Not because she wasn't good enough—but because she was everything he should want, and he didn't.

Rose didn't love him. She loved what he represented. And part of him suspected she had her agenda—one that served his father more than him.

He stared out into the dark city when a text message flashed on his phone. It was from Amelia.

"I've sent the corrections to the investors. I won't repeat such a clumsy mistake next time."

Of course, she'd fixed it. She always did.

He dropped his glass and thought, briefly, of Amelia.

Not for the first time.

He'd known her for three years now. Always on time. Always composed. Quiet, almost forgettable — at least to the kind of people who only noticed noise. But Liam wasn't that kind of man. He noticed the ones who endured.

Amelia Carter was sharp, capable, and invisible by design — the kind of assistant who made the impossible happen without ever needing credit. She kept her head down and worked like her life depended on it.

He'd seen assistants come and go. Some brilliant, some useless, most eager to be noticed. Amelia never asked for more than what was given. Never pushed. Never played office politics.

And yet, in the quiet moments, he'd caught her watching.
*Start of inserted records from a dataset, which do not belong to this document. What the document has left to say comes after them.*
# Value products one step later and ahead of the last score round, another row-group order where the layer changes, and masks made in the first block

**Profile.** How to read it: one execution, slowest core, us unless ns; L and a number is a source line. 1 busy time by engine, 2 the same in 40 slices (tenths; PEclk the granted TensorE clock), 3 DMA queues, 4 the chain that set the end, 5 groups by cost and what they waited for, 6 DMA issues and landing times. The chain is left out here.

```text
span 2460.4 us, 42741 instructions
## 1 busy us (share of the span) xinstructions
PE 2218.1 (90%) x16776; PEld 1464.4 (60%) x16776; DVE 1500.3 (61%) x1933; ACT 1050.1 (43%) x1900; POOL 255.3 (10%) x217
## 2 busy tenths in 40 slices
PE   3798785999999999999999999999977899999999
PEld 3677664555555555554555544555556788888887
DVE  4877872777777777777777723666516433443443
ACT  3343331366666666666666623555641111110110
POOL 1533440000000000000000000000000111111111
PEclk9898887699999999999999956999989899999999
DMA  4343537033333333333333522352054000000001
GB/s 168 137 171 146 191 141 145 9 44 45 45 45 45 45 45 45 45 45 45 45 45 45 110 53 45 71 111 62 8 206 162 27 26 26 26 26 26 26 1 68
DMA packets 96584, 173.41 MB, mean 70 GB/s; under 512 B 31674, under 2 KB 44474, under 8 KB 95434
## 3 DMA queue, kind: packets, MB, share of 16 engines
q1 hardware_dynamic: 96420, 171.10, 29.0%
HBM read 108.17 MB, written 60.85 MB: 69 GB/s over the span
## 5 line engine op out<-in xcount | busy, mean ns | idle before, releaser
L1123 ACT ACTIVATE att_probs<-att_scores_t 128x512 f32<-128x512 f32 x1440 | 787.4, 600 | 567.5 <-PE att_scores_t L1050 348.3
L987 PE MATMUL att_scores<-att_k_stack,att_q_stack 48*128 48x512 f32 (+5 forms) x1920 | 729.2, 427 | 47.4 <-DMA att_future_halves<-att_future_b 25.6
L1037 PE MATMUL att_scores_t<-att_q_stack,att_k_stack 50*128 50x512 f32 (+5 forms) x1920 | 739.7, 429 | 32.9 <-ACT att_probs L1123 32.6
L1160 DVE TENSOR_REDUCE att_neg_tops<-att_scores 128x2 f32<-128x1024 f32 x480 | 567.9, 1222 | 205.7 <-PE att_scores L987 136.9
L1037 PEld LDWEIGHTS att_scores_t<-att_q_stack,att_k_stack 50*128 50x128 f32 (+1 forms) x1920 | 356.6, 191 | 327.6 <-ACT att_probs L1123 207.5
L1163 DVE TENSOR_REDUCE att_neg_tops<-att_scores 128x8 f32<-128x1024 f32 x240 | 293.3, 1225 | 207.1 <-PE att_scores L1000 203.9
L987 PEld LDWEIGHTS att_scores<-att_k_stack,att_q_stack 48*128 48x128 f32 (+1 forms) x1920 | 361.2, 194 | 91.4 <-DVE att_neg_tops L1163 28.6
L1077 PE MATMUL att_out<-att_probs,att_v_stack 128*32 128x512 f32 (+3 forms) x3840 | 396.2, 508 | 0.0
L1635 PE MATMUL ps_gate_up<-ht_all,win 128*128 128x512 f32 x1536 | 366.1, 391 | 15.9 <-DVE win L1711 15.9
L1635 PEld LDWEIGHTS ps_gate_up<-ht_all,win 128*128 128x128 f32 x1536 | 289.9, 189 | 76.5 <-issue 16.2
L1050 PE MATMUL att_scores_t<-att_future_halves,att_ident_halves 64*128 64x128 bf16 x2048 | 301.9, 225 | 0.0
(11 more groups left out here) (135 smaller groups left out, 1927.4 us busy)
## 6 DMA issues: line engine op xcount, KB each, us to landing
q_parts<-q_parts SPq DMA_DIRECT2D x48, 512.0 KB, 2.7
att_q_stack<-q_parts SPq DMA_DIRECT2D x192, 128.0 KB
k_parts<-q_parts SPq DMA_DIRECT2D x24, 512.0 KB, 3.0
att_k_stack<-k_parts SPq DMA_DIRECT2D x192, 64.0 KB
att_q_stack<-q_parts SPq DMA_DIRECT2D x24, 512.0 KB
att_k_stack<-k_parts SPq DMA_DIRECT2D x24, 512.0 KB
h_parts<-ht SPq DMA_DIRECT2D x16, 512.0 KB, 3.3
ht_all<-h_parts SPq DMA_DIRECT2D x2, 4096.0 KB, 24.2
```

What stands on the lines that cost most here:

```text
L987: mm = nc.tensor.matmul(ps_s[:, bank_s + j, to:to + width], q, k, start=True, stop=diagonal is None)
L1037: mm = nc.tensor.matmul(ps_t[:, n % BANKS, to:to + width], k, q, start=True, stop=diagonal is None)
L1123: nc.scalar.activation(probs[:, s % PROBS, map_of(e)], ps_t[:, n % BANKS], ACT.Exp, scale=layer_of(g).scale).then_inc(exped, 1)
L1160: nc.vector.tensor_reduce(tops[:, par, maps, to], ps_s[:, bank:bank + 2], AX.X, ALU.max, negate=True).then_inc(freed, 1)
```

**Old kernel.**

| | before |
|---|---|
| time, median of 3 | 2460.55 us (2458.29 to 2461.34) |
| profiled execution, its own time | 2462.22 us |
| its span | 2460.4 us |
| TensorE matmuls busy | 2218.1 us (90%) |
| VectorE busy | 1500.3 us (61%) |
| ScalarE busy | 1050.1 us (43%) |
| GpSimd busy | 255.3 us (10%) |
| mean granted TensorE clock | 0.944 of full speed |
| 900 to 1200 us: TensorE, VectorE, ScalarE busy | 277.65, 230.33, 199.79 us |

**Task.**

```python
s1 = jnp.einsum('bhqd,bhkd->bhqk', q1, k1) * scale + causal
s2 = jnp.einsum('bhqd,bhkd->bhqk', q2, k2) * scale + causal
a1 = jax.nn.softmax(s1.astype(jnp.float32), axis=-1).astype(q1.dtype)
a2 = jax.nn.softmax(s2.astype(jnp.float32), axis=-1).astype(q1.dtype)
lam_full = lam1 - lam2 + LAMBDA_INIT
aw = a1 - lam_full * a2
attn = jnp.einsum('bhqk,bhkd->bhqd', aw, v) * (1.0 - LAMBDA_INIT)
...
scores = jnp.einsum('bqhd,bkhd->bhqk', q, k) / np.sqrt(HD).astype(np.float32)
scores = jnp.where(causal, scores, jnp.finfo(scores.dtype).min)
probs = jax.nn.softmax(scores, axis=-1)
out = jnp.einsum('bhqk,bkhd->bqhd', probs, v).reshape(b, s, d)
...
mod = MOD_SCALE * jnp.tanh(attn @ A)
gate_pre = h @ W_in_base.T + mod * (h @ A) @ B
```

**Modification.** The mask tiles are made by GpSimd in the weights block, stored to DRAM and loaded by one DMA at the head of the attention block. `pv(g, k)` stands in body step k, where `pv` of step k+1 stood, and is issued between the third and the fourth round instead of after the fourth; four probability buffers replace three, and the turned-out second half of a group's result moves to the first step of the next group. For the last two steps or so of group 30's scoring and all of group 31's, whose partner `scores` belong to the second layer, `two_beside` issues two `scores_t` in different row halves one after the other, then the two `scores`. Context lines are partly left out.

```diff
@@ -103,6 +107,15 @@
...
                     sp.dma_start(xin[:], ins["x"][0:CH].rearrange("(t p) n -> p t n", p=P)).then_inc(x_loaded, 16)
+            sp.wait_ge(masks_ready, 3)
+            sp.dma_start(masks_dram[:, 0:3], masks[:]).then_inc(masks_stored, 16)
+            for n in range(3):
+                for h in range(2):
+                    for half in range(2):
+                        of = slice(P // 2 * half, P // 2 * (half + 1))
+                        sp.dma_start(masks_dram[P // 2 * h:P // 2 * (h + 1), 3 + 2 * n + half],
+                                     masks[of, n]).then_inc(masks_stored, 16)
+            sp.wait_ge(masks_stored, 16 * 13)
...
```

Not out of ambition, but calculation. A woman with burdens. He'd seen it in her eyes more than once.

And now that he thought about it, if he had to choose someone… anyone… to pull off the impossible with him?

It wouldn't be Rose.

Rose was what his father wanted: groomed, proper, politically advantageous. But every time she smiled, Liam felt like he was being bought, not loved. She was polished, curated. Her affection came with hidden clauses.

But Amelia?

She had no reason to pretend. She wasn't here for power or prestige. She was here because she had to be.

And that made her dangerously perfect.

He stared out into the dark city.

Maybe this was the answer.

She wanted to keep her job.

He wanted out of his engagement.

She wouldn't want love or promises. Just a paycheck and protection.

He didn't want emotion either. Just control.

And still…

If it ever came down to a choice between Amelia and Rose—

He'd pick Amelia every time.

His jaw clenched.

That kind of desperation... he could use it.

He wasn't sure how yet.

But a solution was forming. One that might give him

a way out.

"Sometimes, the wrong file ends up being the right mistake," he thought to himself, a smirk tugging at the corner of his mouth as he finally took a sip of his drink.